Reactions in bereaved adolescents may include:
- Masking their fears with rebellion, by acting out their protest at what has happened.
- Exaggerating their maturity in order to mask an inability to cope.
- Being moody, negative and rebellious, and feeling life has become very unfair.
- Using drugs or drink to numb the pain.
- Expressing blame at anyone they feel might be responsible for the death.
- Become disconnected; dropping out of activities or losing enthusiasm for them.
- Feeling powerless over what has occurred and trying to find some meaning from it.
- Struggling to prepare for what now feels like an uncertain future.
- Feeling different from their peers.
- Not always wanting to talk.
- Using sport as a release.
- Looking for excuses to try, such as watching sad movies or read books on loss.
How you can help:
- Be present for them.
- Listen to them – and hear what is not being said.
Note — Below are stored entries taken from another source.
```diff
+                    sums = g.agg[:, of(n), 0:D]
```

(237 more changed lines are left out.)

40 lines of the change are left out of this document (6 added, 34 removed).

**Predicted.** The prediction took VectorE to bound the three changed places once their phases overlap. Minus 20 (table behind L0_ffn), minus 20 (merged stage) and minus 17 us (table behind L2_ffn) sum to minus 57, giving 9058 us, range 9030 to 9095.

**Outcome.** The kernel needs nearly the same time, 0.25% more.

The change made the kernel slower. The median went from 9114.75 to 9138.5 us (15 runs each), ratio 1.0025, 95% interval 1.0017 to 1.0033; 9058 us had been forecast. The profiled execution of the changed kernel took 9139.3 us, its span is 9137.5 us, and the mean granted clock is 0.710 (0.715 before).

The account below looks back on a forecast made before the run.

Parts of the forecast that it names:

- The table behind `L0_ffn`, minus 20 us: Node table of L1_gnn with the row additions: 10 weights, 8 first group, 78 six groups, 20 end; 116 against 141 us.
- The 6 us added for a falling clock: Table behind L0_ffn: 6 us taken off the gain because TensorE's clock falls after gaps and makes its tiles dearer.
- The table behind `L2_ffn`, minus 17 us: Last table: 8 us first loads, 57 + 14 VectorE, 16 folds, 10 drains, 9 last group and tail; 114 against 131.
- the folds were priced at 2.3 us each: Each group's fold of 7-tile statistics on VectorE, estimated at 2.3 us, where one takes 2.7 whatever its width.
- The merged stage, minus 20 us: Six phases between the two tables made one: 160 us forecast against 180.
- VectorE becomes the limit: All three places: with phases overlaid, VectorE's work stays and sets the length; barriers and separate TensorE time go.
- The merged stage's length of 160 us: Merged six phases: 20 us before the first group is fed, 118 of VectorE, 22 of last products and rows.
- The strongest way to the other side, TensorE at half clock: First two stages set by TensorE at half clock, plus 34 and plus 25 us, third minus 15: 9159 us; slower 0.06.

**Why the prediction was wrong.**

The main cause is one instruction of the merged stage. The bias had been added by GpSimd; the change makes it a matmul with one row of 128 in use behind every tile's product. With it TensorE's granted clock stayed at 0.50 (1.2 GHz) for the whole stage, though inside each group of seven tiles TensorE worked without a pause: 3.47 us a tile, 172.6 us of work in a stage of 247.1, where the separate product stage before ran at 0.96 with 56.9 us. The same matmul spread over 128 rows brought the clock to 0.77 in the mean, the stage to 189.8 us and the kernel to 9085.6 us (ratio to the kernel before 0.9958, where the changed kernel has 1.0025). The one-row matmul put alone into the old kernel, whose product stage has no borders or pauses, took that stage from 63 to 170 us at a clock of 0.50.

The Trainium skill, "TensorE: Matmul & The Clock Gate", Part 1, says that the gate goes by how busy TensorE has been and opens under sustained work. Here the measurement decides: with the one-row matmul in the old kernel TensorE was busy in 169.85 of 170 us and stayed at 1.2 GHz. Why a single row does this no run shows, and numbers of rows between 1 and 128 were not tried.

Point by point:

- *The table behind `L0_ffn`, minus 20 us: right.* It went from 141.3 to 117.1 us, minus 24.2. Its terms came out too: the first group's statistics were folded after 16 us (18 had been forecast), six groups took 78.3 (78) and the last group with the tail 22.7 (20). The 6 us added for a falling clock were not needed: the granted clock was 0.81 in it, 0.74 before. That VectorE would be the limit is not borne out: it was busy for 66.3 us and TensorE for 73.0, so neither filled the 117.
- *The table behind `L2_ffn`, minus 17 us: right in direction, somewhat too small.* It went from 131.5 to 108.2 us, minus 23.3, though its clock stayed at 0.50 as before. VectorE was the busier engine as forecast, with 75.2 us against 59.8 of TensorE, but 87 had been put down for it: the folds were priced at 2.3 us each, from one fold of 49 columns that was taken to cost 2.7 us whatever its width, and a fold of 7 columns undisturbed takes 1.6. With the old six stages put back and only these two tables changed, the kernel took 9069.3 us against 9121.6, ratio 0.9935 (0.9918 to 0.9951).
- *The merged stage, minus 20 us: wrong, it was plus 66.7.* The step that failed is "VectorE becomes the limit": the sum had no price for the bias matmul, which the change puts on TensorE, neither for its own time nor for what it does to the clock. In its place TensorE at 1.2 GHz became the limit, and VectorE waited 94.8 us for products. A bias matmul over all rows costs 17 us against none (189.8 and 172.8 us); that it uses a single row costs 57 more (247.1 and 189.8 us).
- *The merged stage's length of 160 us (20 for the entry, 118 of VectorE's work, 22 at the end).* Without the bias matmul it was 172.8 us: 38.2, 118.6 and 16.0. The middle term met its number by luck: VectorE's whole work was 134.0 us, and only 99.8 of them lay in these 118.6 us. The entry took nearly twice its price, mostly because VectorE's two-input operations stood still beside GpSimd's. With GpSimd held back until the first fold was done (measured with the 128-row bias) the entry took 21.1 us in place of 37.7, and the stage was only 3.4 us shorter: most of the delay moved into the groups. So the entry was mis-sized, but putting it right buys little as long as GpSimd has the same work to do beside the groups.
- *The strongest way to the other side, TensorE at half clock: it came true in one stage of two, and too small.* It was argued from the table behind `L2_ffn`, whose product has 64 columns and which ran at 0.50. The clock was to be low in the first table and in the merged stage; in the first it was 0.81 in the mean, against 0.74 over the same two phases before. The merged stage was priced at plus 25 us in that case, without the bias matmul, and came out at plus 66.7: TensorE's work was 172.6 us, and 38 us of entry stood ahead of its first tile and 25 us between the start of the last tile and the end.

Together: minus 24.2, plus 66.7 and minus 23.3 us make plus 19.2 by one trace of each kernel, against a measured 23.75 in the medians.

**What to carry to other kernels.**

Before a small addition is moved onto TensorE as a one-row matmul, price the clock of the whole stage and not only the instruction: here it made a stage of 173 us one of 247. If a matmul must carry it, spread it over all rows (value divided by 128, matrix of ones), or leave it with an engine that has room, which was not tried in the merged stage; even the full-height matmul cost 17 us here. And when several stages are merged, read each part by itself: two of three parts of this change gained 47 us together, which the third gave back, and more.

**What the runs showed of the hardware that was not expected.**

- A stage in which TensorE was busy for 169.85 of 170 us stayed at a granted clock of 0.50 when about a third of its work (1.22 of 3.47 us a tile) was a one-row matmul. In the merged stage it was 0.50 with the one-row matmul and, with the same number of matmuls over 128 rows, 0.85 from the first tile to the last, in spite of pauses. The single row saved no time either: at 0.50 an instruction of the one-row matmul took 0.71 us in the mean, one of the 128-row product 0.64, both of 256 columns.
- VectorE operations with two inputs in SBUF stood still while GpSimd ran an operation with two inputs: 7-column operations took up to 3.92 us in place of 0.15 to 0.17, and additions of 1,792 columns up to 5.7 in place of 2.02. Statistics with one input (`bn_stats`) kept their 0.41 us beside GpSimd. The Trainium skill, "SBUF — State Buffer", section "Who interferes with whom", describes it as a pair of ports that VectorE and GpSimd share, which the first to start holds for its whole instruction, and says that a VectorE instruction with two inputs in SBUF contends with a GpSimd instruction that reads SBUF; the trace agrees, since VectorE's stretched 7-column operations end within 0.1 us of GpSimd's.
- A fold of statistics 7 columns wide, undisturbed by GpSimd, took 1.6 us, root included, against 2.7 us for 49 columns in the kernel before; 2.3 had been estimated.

- Give the teen time to unfold their struggles.
- Is there another adult who can support them? Teens may want to protect a parent from
their pain, and talk to someone else.
- Be patient; don’t react to their responses to loss.
Adolescents need extra help if they:
- Deny the death has occurred.
- Suffer panic, anxiety or fear which interferes with their day-to-day life.
- Suffer physical ailments that continue without identifiable medical cause(s).
- Have prolonged feelings of guilt or responsibility for the death.
- Have chronic depression.
- Display chronic anger or hostility.
- Display behaviour that is reckless and life-endangering to self or others.
- Demonstrate prolonged changes in personality, personal appearance and/or behaviour.
- Withdraw consistently from friends, family members or prior interests.
- Show prolonged changes in sleeping patterns.
- Have continuing problems with eating (such as overeating, under-eating or binging).
- Abuse drugs or alcohol.
- Are sexually promiscuous.
- Have suicidal thoughts or actions.